September 12, 2024Vyvanse and its generic equivalents (lisdexamfetamine dimesylate) may be more readily available at pharmacies following a decision by the Drug Enforcement Administration (DEA) to allow expanded production of the stimulant medication used to treat ADHD and moderate-to-severe binge-eating disorder (BED) in adults.
About one-quarter of the 24% (6,236 kg) production increase in lisdexamfetamine will address domestic demand, and the remaining 75% will address foreign demand.1“These adjustments are necessary to ensure that the United States has an adequate and uninterrupted supply of lisdexamfetamine to meet legitimate patient needs both domestically and globally,” the DEA said in a letter on September 5.The DEA’s decision arrives amid a stimulant shortage that has disrupted treatment for millions of patients with ADHD for nearly two years.

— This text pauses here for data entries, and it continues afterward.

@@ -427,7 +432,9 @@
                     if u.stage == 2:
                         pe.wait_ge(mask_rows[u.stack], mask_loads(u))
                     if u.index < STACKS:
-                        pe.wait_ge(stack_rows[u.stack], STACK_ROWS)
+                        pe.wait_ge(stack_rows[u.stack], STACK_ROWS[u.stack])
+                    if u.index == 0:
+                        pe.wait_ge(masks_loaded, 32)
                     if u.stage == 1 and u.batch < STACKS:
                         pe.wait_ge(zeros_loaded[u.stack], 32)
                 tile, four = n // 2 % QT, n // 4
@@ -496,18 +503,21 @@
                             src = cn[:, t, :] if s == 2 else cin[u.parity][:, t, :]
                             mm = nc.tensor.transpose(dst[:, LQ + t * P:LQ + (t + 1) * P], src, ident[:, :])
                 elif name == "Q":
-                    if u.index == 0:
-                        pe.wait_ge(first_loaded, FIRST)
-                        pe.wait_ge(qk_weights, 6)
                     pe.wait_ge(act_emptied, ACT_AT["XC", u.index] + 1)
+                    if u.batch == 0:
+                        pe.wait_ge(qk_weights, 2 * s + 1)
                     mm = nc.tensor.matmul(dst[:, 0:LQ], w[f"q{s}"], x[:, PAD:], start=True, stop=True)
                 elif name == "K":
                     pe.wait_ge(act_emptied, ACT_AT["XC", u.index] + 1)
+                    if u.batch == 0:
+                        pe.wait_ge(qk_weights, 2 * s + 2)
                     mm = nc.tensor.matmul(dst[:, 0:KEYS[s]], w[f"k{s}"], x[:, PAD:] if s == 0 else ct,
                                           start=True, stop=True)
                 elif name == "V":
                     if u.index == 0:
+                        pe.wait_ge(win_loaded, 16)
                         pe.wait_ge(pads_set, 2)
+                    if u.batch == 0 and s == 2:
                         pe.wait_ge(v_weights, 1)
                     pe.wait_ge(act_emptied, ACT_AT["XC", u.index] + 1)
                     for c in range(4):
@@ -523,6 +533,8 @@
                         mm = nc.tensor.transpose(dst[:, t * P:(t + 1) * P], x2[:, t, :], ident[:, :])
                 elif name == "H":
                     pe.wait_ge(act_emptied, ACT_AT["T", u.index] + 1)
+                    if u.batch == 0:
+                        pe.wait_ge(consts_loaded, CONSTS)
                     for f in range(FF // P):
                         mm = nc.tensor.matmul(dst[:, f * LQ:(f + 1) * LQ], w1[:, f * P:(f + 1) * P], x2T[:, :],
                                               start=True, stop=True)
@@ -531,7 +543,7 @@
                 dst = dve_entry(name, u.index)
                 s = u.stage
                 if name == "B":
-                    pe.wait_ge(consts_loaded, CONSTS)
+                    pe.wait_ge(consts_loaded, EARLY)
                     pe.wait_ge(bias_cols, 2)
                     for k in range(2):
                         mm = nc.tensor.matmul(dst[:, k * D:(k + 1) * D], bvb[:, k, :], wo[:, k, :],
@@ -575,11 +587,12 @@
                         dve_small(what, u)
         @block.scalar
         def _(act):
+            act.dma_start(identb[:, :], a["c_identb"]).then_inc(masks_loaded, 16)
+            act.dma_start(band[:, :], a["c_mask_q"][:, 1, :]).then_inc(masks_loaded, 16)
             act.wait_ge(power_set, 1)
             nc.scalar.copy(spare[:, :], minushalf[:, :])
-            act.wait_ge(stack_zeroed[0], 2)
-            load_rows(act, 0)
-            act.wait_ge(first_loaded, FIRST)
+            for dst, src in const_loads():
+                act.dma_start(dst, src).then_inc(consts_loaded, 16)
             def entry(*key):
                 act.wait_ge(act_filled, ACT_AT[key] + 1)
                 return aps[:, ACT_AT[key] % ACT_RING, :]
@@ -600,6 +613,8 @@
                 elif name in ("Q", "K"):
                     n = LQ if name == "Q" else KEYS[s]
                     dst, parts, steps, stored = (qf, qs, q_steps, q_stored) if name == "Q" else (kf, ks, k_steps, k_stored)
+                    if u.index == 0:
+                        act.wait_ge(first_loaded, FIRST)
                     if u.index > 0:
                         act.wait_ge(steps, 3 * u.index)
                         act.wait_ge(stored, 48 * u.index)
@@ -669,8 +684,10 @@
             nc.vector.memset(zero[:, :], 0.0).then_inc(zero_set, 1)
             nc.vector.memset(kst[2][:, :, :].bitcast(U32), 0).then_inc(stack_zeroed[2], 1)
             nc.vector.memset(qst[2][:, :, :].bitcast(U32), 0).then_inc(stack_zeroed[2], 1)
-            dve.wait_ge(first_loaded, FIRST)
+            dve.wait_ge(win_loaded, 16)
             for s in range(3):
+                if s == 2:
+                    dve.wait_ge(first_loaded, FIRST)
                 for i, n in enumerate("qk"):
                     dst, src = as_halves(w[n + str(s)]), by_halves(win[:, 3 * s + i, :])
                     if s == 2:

The U.S. Food and Drug Administration (FDA) first reported a shortfall of Adderall (the brand name for the immediate-release formulation of amphetamine mixed salts used to treat ADHD) due to manufacturing delays at Teva Pharmaceutical Industries in October 2022.
The nationwide Adderall shortage triggered a domino effect, with ADHD patients struggling to fill prescriptions for other stimulant medications, such as Vyvanse and Ritalin.In August 2023, the FDA granted approval for 15 manufacturers to produce generic Vyvanse capsules and chewable tablets after Takeda Pharmaceuticals’ U.S.